== Supplied material

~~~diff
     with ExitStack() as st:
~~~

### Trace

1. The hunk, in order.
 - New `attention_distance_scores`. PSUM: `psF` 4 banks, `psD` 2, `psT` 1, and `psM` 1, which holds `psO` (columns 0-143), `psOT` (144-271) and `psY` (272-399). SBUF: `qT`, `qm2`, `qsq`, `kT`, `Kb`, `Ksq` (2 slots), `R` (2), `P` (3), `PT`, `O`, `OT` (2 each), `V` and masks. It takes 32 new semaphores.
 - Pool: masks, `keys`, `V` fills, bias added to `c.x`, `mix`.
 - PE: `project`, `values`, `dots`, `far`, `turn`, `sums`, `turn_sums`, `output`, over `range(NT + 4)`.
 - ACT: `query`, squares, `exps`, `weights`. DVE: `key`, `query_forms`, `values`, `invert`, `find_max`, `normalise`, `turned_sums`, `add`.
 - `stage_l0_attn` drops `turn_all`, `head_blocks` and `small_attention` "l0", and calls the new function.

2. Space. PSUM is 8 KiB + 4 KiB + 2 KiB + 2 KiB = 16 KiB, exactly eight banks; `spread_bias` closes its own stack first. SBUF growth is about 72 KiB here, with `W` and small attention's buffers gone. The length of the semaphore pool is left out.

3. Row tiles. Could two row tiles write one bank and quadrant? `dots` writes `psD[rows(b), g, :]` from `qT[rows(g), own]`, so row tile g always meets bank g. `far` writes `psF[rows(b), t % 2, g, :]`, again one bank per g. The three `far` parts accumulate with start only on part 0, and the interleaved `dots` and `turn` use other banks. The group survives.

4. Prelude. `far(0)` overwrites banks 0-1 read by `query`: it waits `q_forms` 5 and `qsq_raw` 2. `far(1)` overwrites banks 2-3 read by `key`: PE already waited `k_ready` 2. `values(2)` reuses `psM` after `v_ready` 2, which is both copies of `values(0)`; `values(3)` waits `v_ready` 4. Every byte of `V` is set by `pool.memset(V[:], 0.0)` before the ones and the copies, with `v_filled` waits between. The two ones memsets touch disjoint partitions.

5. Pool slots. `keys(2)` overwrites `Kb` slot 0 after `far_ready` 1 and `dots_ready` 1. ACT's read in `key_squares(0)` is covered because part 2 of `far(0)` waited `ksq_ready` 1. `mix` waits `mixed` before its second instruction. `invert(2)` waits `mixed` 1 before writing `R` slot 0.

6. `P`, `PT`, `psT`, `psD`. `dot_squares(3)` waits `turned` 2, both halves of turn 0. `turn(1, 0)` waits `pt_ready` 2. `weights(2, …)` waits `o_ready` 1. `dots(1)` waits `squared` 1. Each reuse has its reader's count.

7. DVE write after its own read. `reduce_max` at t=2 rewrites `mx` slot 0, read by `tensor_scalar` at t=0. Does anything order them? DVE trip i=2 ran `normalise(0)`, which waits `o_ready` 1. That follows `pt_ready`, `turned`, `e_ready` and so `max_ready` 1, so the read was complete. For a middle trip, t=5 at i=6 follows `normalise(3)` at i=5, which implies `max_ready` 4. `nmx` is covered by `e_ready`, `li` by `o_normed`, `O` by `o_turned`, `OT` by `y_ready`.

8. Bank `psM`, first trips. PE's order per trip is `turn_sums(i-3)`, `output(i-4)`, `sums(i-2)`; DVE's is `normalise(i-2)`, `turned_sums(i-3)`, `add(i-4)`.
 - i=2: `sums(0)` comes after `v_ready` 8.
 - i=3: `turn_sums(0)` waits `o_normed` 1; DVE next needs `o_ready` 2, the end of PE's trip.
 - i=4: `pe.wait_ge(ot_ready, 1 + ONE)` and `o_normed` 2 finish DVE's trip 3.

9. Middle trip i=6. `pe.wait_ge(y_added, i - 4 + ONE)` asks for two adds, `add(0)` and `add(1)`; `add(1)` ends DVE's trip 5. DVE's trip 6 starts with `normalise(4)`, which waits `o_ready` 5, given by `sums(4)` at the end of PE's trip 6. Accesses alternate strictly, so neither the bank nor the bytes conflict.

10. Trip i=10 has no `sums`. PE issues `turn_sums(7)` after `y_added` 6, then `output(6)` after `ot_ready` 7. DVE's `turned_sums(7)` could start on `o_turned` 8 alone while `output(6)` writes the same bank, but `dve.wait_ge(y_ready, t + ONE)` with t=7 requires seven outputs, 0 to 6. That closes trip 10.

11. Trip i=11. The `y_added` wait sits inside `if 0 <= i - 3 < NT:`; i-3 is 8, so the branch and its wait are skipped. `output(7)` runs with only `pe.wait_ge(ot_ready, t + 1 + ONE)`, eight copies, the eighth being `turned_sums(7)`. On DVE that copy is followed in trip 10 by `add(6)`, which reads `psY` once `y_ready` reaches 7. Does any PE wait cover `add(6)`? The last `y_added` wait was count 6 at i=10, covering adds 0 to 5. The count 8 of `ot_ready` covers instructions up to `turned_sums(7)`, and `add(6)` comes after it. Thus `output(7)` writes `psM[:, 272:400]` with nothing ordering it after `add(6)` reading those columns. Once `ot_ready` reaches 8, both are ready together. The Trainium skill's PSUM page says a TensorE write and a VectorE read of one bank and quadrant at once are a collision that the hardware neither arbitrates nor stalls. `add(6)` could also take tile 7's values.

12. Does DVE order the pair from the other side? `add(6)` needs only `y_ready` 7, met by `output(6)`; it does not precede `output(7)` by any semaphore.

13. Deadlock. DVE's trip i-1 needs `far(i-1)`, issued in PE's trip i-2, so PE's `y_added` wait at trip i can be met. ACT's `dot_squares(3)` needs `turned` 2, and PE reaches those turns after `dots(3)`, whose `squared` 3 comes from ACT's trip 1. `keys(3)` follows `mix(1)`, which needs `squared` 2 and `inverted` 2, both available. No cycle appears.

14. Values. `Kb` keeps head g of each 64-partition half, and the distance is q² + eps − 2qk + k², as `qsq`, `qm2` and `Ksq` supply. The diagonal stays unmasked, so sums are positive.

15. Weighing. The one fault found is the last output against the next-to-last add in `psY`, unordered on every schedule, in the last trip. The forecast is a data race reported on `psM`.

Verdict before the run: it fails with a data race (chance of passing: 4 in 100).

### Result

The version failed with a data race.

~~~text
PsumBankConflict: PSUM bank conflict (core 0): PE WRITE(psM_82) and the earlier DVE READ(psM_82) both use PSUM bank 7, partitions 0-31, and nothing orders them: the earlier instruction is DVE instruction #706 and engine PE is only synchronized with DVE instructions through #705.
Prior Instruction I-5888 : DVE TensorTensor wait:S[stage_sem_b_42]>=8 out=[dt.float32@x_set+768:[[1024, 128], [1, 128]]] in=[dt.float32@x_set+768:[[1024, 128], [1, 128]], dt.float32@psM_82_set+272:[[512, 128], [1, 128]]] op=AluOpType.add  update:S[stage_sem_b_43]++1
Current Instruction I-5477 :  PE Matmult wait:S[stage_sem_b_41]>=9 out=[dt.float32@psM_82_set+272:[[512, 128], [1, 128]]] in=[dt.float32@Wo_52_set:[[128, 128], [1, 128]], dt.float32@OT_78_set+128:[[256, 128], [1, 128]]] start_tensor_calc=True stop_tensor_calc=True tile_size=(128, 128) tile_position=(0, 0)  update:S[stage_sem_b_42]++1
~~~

====

What the task asks: Of the lines above, retype only those from the line containing "2. Space. PSUM" through the line containing "its reader's count.", including both, exactly.

Exercise answer:
2. Space. PSUM is 8 KiB + 4 KiB + 2 KiB + 2 KiB = 16 KiB, exactly eight banks; `spread_bias` closes its own stack first. SBUF growth is about 72 KiB here, with `W` and small attention's buffers gone. The length of the semaphore pool is left out.

3. Row tiles. Could two row tiles write one bank and quadrant? `dots` writes `psD[rows(b), g, :]` from `qT[rows(g), own]`, so row tile g always meets bank g. `far` writes `psF[rows(b), t % 2, g, :]`, again one bank per g. The three `far` parts accumulate with start only on part 0, and the interleaved `dots` and `turn` use other banks. The group survives.

4. Prelude. `far(0)` overwrites banks 0-1 read by `query`: it waits `q_forms` 5 and `qsq_raw` 2. `far(1)` overwrites banks 2-3 read by `key`: PE already waited `k_ready` 2. `values(2)` reuses `psM` after `v_ready` 2, which is both copies of `values(0)`; `values(3)` waits `v_ready` 4. Every byte of `V` is set by `pool.memset(V[:], 0.0)` before the ones and the copies, with `v_filled` waits between. The two ones memsets touch disjoint partitions.

5. Pool slots. `keys(2)` overwrites `Kb` slot 0 after `far_ready` 1 and `dots_ready` 1. ACT's read in `key_squares(0)` is covered because part 2 of `far(0)` waited `ksq_ready` 1. `mix` waits `mixed` before its second instruction. `invert(2)` waits `mixed` 1 before writing `R` slot 0.

6. `P`, `PT`, `psT`, `psD`. `dot_squares(3)` waits `turned` 2, both halves of turn 0. `turn(1, 0)` waits `pt_ready` 2. `weights(2, …)` waits `o_ready` 1. `dots(1)` waits `squared` 1. Each reuse has its reader's count.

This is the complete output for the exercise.